§ To do: Look below for the line holding "layer1(last, 1, [0, 1, 2, 3])" and the line holding "n in range(HID1". Transcribe exactly those lines and all lines between them, nothing more.

━━━ Material provided ━━━

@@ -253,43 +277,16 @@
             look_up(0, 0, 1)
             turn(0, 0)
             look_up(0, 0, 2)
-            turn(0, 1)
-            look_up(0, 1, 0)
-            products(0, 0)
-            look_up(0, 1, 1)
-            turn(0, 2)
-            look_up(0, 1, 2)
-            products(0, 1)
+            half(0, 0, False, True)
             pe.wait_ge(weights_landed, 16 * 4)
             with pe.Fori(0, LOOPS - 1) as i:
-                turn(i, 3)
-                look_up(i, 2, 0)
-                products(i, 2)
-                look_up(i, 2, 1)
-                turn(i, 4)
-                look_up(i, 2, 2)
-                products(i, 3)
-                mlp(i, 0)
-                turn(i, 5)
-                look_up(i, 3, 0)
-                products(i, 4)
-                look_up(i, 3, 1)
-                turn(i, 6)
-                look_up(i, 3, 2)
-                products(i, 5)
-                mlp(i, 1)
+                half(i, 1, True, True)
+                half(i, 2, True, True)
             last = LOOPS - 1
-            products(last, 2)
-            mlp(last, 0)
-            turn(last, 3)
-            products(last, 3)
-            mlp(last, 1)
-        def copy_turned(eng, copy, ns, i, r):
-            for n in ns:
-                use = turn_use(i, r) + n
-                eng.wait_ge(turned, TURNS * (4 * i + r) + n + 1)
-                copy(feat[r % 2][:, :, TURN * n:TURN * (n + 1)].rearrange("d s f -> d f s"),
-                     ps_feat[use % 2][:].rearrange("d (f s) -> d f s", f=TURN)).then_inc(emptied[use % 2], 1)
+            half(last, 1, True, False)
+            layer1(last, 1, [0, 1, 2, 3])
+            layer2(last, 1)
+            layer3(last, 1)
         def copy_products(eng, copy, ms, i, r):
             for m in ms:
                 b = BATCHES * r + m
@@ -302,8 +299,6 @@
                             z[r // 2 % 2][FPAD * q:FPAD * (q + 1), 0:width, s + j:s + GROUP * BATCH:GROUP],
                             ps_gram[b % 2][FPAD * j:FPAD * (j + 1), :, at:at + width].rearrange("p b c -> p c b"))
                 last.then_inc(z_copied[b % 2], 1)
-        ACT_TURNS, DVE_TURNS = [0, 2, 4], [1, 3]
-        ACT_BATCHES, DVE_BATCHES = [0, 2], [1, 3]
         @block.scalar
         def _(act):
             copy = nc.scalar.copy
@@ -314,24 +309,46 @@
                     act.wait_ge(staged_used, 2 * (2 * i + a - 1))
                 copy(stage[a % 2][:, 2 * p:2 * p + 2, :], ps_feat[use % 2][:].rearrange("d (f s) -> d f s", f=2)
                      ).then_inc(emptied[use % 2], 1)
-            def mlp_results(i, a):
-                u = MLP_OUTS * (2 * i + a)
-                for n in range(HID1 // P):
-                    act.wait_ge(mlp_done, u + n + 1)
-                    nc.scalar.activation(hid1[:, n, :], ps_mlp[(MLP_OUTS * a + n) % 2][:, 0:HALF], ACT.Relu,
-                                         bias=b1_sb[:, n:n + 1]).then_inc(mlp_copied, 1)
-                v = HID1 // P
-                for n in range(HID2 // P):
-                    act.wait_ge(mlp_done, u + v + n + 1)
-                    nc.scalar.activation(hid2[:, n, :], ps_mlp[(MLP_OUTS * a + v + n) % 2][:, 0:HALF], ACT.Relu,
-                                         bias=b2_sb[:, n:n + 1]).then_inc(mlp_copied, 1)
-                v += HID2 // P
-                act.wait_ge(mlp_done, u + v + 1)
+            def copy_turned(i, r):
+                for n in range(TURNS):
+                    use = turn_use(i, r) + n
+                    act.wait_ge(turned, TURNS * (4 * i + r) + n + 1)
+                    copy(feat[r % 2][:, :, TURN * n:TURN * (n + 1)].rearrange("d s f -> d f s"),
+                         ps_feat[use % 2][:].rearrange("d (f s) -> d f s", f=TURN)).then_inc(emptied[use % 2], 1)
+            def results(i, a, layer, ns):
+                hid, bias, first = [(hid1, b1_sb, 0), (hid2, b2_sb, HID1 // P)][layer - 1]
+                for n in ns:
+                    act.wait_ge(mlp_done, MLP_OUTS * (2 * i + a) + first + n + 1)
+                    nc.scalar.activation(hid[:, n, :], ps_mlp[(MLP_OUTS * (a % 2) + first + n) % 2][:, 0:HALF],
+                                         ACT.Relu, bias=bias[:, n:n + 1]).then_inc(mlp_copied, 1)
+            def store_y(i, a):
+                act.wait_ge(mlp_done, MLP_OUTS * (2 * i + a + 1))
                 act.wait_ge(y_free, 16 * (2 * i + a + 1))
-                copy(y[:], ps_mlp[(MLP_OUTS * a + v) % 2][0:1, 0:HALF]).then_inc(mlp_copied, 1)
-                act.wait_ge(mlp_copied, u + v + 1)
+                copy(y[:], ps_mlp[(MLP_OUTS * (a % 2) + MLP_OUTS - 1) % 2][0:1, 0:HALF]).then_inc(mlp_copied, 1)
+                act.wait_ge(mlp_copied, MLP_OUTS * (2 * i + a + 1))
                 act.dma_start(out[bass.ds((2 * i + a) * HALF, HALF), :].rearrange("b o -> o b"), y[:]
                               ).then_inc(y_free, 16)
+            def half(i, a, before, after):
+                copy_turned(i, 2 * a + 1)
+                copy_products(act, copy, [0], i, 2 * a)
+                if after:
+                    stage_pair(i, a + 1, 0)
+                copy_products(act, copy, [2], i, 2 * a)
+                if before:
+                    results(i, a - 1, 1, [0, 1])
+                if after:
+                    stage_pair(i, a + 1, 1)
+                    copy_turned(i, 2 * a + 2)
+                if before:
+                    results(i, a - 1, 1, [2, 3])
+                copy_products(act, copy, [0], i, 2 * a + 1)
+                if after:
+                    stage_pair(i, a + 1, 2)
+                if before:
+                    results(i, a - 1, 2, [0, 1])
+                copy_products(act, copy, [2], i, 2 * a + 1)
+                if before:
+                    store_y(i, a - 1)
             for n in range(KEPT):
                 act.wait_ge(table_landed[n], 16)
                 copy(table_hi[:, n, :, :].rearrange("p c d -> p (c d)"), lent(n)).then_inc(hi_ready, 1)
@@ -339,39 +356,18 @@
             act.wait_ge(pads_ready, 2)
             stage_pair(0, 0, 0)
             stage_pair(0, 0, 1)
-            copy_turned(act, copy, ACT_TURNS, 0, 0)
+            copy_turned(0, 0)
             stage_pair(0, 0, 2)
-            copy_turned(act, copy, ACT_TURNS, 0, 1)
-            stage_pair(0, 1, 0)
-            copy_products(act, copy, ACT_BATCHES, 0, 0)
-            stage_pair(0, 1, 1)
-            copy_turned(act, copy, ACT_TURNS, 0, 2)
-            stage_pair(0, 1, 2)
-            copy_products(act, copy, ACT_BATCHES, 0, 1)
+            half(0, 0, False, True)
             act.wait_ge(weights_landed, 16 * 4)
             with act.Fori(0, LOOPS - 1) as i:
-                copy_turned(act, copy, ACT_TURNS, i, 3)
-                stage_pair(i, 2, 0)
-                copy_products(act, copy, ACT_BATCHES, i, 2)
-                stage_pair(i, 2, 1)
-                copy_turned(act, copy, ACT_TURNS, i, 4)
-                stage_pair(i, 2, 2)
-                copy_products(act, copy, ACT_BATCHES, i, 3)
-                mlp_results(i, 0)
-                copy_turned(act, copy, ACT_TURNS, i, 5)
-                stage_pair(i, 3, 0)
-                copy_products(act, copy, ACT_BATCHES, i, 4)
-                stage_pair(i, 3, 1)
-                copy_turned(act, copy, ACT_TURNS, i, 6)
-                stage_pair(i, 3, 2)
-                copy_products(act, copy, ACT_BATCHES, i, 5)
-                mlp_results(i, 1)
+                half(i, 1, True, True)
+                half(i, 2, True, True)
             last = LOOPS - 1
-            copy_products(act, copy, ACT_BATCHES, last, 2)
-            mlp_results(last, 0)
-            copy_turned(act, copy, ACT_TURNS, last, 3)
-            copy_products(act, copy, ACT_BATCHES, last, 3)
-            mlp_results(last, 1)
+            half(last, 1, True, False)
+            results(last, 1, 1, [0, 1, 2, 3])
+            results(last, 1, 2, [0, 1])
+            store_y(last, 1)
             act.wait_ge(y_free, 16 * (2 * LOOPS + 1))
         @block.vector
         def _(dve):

━━━

§ Expected answer:
+            layer1(last, 1, [0, 1, 2, 3])
+            layer2(last, 1)
+            layer3(last, 1)
         def copy_products(eng, copy, ms, i, r):
             for m in ms:
                 b = BATCHES * r + m
@@ -302,8 +299,6 @@
                             z[r // 2 % 2][FPAD * q:FPAD * (q + 1), 0:width, s + j:s + GROUP * BATCH:GROUP],
                             ps_gram[b % 2][FPAD * j:FPAD * (j + 1), :, at:at + width].rearrange("p b c -> p c b"))
                 last.then_inc(z_copied[b % 2], 1)
-        ACT_TURNS, DVE_TURNS = [0, 2, 4], [1, 3]
-        ACT_BATCHES, DVE_BATCHES = [0, 2], [1, 3]
         @block.scalar
         def _(act):
             copy = nc.scalar.copy
@@ -314,24 +309,46 @@
                     act.wait_ge(staged_used, 2 * (2 * i + a - 1))
                 copy(stage[a % 2][:, 2 * p:2 * p + 2, :], ps_feat[use % 2][:].rearrange("d (f s) -> d f s", f=2)
                      ).then_inc(emptied[use % 2], 1)
-            def mlp_results(i, a):
-                u = MLP_OUTS * (2 * i + a)
-                for n in range(HID1 // P):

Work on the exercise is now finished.